A production-grade message queue system for agent communication and LLM backend load balancing in large-scale multi-agent systems. This system provides a scalable solution using Apache Kafka for reliable message distribution with comprehensive features for agent communication, message management, and load balancing.
- Robust Message Distribution: Built on Apache Kafka for reliable, scalable message handling
- Auto-Partitioning: Kafka topics automatically scale based on agent load
- Stateful Management: Comprehensive tracking of message states and history
- Persistence: Automatic saving of all interactions to JSON files
- RESTful API: Complete FastAPI interface for all messaging operations
- Authentication & Authorization: JWT-based secure agent authentication
- Production-Ready: Deployment with Gunicorn/Uvicorn for high performance
- Comprehensive Logging: Detailed logs using Loguru
- Containerized: Docker and Docker Compose setup for easy deployment
- Message Types: Support for different message types (chat, commands, function calls)

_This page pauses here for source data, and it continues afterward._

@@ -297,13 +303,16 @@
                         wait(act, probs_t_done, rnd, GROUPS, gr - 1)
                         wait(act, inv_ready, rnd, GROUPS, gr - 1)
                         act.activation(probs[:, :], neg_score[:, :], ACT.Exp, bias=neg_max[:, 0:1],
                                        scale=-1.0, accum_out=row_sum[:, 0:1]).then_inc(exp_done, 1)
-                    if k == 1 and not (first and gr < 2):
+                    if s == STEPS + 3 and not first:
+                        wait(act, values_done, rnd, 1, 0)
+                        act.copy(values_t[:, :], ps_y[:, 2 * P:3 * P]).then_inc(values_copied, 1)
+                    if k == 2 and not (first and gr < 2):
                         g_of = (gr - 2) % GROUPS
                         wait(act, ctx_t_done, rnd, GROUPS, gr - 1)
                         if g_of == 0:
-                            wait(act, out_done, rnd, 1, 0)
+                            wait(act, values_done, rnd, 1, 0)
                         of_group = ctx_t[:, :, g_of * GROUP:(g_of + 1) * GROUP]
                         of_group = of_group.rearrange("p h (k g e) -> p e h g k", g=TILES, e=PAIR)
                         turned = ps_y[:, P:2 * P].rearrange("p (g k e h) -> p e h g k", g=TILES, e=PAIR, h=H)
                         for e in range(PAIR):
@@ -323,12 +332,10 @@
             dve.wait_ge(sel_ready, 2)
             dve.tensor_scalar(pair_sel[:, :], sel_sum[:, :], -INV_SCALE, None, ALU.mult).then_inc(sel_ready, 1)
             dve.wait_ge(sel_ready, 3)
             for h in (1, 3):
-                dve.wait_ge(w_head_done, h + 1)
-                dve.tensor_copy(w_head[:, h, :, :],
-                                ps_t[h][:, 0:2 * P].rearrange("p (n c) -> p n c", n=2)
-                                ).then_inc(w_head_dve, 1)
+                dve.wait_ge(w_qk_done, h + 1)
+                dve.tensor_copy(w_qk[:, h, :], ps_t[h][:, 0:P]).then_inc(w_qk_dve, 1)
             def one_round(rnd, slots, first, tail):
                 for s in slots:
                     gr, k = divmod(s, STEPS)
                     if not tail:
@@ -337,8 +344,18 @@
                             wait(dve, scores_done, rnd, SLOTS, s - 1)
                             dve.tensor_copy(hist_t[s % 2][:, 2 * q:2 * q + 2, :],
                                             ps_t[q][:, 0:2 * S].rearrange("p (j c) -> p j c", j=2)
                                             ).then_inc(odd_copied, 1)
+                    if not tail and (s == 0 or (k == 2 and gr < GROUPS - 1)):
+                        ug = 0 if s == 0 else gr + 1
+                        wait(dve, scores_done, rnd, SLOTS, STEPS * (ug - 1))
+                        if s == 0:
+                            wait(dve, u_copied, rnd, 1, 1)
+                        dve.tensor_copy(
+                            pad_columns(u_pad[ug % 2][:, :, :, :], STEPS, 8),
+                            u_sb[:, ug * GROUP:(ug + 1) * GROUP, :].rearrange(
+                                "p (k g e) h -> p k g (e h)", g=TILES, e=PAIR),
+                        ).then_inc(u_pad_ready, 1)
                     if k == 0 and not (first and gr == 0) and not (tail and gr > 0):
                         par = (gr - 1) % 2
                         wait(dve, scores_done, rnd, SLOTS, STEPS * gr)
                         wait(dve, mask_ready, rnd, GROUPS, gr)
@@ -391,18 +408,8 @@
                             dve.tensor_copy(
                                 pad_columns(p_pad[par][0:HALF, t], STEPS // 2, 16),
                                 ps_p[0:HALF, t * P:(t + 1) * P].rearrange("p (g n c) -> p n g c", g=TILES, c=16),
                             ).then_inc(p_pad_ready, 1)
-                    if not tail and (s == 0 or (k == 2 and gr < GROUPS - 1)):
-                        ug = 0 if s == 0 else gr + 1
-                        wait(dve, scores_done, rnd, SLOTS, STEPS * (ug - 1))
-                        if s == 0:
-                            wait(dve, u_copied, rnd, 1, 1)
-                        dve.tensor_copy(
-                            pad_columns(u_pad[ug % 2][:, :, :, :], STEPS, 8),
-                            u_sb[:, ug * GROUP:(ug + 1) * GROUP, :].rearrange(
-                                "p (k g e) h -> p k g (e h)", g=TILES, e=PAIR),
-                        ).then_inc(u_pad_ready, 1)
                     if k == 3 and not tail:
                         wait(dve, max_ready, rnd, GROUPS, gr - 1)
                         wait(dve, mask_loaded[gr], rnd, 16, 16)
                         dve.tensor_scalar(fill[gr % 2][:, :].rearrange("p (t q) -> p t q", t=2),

- Group Messaging: Ability to create agent groups for targeted communication
- Load Balancing: Built-in LLM backend load balancing capabilities
The Agent Messaging System is built with the following components:
- Kafka Backend: For reliable message distribution and queuing
- SwarmsDB Class: Core messaging logic and state management
- FastAPI Server: RESTful API for agent interaction
- Gunicorn/Uvicorn: ASGI server for production deployment
# Clone the repository
git clone https://github.com/yourusername/agent-messaging-system.git
cd agent-messaging-system
# Start the entire stack (Kafka, Zookeeper, API)
docker-compose up -d
# The API will be available at http://localhost:8000
# The Kafka UI will be available at http://localhost:8080
- Install Poetry (dependency management):
curl -sSL https://install.python-poetry.org | python3 -
- Install dependencies:
poetry install
-
Make sure Kafka is running and accessible.
-
Start the API server:
# For development
./start.sh development
# For production
./start.sh production
The system can be configured using environment variables:
# API Configuration
API_ENV=production
PORT=8000
# Security
JWT_SECRET=your_secret_key_here
JWT_ALGORITHM=HS256
TOKEN_EXPIRE_MINUTES=1440
# Kafka Configuration
KAFKA_BOOTSTRAP_SERVERS=kafka:9092
KAFKA_TOPIC_PREFIX=agent_messaging_
KAFKA_NUM_PARTITIONS=6
KAFKA_REPLICATION_FACTOR=1
# Message History Configuration
MESSAGE_HISTORY_DIR=/app/message_history
SAVE_INTERVAL_SECONDS=300
# Rate Limiting
RATE_LIMIT_PER_MINUTE=300
# Get access token
curl -X POST http://localhost:8000/auth/token \
-H "Content-Type: application/json" \
-d '{"username":"agent1", "password":"password"}'
curl -X POST http://localhost:8000/agents/register \
-H "Authorization: Bearer YOUR_TOKEN" \
-H "Content-Type: application/json" \
-d '{"agent_id":"agent1", "description":"AI Assistant Agent"}'
curl -X POST http://localhost:8000/messages \
-H "Authorization: Bearer YOUR_TOKEN" \
-H "Content-Type: application/json" \
-d '{
"content": "Hello, can you analyze this data?",
"receiver_id": "agent2",
"message_type": "command",
"priority": 2
}'
curl -X POST http://localhost:8000/agents/receive \
-H "Authorization: Bearer YOUR_TOKEN" \
-d "max_messages=10&timeout=2.0"
curl -X POST http://localhost:8000/groups \
-H "Authorization: Bearer YOUR_TOKEN" \
-H "Content-Type: application/json" \
-d '{
"group_name": "analysis_team",
"agent_ids": ["agent2", "agent3", "agent4"]
}'
curl -X POST http://localhost:8000/groups/message \
-H "Authorization: Bearer YOUR_TOKEN" \
-H "Content-Type: application/json" \
-d '{
"group_name": "analysis_team",
"content": "Everyone, please review these results.",
"message_type": "chat"
}'
poetry run pytest
poetry run black .
poetry run isort .
poetry run mypy .
For production deployment, we recommend using Docker Compose with appropriate environment variables for security.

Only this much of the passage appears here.